## DESCRIPTION OF THE TASK
Every line below that has "moves" in it should be copied.

## DATA SUPPLIED

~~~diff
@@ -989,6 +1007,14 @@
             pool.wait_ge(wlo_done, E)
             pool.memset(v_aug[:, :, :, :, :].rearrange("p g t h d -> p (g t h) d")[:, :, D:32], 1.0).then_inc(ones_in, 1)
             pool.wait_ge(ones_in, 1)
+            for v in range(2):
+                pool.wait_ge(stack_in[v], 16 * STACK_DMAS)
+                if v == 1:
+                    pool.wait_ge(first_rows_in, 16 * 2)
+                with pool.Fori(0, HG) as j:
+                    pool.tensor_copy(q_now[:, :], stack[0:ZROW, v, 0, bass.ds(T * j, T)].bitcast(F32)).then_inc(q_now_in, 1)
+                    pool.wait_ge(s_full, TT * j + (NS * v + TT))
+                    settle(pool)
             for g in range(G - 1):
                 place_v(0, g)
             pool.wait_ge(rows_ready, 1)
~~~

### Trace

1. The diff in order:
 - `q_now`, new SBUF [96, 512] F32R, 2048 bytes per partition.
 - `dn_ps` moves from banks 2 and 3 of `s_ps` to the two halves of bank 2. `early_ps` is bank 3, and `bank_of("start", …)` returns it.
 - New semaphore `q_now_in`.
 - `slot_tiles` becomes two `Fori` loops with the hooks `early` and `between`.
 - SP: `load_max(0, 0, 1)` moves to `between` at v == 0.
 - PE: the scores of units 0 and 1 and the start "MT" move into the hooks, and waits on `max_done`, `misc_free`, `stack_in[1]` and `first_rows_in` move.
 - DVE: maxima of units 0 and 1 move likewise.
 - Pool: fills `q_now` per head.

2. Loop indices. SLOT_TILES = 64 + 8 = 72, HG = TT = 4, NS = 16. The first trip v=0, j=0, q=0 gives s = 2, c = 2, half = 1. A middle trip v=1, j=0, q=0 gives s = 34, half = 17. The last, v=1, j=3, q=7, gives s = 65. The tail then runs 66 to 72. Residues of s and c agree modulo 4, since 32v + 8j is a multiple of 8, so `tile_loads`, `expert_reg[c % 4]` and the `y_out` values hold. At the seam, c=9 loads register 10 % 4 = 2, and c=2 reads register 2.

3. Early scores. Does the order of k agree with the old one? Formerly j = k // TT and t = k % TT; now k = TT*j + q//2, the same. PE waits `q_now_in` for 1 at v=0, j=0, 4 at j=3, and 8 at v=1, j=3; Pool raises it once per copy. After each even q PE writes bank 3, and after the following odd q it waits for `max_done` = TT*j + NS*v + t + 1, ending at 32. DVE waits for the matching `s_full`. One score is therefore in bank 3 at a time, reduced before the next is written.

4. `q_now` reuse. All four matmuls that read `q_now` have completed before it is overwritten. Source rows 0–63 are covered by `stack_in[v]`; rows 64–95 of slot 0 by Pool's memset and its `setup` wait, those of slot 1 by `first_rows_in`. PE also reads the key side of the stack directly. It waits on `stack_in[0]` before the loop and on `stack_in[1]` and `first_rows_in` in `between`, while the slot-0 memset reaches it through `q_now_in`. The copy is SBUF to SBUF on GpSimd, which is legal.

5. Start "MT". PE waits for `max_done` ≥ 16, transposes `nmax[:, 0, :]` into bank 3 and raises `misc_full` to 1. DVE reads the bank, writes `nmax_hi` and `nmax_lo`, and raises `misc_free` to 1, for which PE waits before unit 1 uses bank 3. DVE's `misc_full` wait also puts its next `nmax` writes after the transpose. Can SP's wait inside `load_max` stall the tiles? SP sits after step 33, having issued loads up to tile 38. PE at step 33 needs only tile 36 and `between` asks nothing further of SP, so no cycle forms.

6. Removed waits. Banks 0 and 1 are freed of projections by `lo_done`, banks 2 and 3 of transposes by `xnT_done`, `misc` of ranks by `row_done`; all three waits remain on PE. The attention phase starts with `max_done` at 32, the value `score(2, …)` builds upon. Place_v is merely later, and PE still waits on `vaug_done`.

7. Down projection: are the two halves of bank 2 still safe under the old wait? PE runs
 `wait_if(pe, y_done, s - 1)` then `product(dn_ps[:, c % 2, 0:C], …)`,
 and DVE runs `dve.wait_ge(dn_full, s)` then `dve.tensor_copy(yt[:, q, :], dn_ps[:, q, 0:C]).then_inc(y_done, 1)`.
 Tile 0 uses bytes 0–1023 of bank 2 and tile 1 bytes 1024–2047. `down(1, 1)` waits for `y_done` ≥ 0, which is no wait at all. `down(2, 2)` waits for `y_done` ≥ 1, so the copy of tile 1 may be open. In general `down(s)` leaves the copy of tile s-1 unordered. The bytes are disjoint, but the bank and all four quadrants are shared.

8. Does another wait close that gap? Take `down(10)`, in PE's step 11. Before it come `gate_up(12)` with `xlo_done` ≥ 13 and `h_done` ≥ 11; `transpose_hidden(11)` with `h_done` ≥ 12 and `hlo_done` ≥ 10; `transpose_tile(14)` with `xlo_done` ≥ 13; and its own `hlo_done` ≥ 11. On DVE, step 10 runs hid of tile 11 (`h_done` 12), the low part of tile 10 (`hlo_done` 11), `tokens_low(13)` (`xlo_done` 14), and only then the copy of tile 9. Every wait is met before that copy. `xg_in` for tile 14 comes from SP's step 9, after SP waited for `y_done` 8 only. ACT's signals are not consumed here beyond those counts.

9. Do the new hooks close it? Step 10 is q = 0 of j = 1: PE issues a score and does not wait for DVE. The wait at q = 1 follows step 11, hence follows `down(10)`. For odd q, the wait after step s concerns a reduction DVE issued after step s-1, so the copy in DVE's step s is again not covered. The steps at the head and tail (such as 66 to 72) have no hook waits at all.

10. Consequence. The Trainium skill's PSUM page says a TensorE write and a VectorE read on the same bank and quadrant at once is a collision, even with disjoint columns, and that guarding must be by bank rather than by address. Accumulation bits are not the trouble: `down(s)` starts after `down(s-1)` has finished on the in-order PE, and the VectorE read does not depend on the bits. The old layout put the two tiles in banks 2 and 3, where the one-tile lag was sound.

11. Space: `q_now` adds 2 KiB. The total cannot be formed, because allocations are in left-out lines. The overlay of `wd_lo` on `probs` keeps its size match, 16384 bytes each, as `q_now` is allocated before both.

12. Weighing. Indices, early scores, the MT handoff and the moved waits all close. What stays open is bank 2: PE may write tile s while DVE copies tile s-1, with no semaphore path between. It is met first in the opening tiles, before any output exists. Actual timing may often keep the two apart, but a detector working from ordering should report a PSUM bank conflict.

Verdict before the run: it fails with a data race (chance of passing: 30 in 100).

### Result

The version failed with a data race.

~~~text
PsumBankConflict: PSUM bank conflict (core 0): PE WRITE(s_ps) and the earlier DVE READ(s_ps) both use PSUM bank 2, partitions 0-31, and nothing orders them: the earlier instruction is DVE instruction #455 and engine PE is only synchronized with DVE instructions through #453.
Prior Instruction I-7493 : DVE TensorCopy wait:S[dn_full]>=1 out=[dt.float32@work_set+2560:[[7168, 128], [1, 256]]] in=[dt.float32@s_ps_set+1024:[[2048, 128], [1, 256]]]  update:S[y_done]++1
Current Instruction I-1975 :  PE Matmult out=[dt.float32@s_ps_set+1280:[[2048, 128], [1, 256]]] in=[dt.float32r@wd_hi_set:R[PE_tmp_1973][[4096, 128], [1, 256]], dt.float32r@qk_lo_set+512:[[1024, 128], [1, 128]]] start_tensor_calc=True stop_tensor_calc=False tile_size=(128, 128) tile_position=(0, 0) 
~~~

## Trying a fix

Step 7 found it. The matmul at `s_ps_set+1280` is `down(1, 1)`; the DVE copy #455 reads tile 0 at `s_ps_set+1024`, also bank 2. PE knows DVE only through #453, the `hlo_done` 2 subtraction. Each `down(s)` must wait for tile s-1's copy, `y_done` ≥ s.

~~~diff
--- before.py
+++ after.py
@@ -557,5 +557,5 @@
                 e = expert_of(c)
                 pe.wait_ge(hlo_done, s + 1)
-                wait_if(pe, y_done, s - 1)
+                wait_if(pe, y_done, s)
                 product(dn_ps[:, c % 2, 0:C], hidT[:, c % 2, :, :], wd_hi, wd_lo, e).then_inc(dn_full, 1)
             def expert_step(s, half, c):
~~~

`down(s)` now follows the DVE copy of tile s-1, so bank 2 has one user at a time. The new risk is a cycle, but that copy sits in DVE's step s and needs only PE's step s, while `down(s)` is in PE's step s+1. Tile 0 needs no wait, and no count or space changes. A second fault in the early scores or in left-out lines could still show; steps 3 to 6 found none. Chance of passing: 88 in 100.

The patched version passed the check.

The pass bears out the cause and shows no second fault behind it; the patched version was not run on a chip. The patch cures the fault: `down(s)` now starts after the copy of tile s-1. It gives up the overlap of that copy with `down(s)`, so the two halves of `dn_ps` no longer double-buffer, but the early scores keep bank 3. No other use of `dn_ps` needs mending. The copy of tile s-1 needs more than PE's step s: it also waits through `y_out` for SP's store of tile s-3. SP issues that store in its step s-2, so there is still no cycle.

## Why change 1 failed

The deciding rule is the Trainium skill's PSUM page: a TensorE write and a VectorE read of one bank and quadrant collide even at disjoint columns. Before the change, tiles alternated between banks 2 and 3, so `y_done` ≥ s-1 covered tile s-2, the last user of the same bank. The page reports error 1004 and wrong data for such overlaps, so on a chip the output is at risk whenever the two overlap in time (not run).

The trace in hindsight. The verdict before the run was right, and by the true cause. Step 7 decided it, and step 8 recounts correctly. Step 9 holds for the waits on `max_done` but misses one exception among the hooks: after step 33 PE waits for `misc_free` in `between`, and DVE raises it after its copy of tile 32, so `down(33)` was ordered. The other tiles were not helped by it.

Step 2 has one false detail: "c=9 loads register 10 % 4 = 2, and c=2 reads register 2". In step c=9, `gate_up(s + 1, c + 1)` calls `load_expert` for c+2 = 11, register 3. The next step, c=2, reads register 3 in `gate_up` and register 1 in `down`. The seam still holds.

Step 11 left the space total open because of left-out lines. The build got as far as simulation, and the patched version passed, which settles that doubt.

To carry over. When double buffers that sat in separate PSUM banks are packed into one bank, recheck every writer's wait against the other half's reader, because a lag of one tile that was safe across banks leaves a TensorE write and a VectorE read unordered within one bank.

## THE COMPLETED TASK
 - `dn_ps` moves from banks 2 and 3 of `s_ps` to the two halves of bank 2. `early_ps` is bank 3, and `bank_of("start", …)` returns it.
 - SP: `load_max(0, 0, 1)` moves to `between` at v == 0.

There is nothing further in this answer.